#### Records excerpted from a collection:
━━━━━━━━
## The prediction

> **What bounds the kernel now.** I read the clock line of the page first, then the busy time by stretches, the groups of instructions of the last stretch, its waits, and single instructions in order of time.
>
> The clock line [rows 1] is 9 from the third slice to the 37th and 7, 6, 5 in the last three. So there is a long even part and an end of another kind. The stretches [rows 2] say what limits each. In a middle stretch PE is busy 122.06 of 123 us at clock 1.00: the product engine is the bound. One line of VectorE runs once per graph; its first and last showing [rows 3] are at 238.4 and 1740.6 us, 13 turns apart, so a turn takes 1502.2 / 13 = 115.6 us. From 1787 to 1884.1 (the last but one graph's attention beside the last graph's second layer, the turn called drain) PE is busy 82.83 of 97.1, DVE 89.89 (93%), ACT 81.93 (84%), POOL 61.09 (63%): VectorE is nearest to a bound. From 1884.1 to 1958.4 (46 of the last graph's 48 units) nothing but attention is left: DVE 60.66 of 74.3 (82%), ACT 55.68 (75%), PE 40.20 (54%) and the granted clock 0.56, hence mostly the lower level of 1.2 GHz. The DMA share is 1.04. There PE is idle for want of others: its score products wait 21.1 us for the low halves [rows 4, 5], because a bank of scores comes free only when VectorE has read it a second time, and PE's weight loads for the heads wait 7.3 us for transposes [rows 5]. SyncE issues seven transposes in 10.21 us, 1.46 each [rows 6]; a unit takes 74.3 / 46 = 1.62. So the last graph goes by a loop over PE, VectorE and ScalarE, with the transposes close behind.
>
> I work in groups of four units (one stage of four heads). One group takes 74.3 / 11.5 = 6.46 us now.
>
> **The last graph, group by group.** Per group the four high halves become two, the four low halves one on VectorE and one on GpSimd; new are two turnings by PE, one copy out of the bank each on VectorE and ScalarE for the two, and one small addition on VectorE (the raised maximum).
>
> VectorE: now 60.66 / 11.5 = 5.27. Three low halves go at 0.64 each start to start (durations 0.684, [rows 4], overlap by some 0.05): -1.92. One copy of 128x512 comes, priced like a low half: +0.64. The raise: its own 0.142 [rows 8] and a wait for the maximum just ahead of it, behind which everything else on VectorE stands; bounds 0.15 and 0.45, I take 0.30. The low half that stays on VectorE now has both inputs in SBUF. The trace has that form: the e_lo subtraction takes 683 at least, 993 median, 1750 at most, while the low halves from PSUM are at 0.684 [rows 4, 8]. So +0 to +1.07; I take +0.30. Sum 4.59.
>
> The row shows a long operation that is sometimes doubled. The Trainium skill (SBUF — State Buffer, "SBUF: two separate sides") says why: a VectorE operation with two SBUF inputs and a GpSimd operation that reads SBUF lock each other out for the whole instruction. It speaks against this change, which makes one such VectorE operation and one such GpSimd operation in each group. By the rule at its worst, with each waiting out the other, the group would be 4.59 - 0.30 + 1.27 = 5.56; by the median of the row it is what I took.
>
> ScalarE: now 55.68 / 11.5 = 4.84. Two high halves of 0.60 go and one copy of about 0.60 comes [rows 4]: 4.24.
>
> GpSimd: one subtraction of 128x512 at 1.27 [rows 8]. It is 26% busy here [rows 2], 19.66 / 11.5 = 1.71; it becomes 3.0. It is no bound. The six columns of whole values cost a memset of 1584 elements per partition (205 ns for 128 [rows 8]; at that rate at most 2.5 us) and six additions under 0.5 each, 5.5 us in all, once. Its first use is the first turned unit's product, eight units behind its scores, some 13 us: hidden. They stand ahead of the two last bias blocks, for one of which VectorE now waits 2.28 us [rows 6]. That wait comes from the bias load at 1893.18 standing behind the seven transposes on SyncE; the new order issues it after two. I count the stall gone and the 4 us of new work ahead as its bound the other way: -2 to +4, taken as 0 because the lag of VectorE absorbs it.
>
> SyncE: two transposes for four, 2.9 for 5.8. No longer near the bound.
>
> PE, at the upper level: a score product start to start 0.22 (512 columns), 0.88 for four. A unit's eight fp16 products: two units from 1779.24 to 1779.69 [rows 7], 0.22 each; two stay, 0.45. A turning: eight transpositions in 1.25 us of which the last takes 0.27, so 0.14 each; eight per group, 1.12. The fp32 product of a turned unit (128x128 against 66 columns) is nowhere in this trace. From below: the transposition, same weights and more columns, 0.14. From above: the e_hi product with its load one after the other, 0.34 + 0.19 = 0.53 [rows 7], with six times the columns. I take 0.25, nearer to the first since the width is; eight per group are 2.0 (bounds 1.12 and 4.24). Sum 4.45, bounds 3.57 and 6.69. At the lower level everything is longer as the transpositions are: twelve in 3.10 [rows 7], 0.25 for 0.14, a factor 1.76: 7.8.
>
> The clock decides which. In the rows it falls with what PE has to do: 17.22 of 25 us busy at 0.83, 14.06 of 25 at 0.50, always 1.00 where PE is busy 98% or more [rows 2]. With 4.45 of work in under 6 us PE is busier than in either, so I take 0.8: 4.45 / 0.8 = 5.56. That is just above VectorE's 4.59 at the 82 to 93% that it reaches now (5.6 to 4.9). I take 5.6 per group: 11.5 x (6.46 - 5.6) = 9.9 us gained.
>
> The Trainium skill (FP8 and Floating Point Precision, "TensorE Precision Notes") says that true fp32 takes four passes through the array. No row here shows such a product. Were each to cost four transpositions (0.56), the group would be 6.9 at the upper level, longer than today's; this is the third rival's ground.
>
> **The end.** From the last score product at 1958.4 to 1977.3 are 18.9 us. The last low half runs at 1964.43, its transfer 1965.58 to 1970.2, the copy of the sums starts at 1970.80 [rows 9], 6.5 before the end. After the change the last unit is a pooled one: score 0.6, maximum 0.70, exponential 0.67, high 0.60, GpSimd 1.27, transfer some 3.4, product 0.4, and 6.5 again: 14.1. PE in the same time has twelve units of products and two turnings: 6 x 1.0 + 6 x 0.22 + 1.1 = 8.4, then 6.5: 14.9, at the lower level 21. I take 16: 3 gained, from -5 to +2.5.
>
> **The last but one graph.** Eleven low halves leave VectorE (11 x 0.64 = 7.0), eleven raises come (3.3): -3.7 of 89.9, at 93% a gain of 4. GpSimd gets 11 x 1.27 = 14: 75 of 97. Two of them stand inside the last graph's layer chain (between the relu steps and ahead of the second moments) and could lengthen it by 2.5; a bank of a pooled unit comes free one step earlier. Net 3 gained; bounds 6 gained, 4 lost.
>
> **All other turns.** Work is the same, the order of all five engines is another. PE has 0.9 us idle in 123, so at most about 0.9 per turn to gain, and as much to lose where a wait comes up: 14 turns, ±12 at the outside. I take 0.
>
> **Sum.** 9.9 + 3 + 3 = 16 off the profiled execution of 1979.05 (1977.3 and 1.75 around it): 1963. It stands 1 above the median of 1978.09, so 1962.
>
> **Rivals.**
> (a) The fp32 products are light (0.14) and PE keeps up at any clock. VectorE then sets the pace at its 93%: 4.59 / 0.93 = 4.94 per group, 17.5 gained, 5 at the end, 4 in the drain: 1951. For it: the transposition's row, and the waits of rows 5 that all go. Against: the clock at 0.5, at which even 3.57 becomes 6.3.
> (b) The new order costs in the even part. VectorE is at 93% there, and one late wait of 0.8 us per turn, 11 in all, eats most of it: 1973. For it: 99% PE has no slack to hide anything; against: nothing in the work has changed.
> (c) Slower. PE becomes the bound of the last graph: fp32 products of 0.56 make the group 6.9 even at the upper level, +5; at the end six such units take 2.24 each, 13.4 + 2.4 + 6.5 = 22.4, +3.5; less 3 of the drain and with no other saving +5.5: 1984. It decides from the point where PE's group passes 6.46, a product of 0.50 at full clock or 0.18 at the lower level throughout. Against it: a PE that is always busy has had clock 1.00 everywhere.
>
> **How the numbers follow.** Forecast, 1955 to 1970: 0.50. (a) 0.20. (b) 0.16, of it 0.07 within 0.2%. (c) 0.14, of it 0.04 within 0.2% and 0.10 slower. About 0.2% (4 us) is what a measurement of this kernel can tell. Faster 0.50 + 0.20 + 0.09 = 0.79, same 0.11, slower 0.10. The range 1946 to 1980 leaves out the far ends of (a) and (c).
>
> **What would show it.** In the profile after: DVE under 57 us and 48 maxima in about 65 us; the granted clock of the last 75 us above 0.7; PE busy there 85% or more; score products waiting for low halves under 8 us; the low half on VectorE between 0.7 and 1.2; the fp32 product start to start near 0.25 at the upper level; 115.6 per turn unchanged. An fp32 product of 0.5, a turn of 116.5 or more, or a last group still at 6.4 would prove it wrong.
━━━━━━━━
#### Problem to work on:
The answer consists of the lines above that include the word "groups", each copied exactly.

#### Answer for this exercise:
> **What bounds the kernel now.** I read the clock line of the page first, then the busy time by stretches, the groups of instructions of the last stretch, its waits, and single instructions in order of time.
> I work in groups of four units (one stage of four heads). One group takes 74.3 / 11.5 = 6.46 us now.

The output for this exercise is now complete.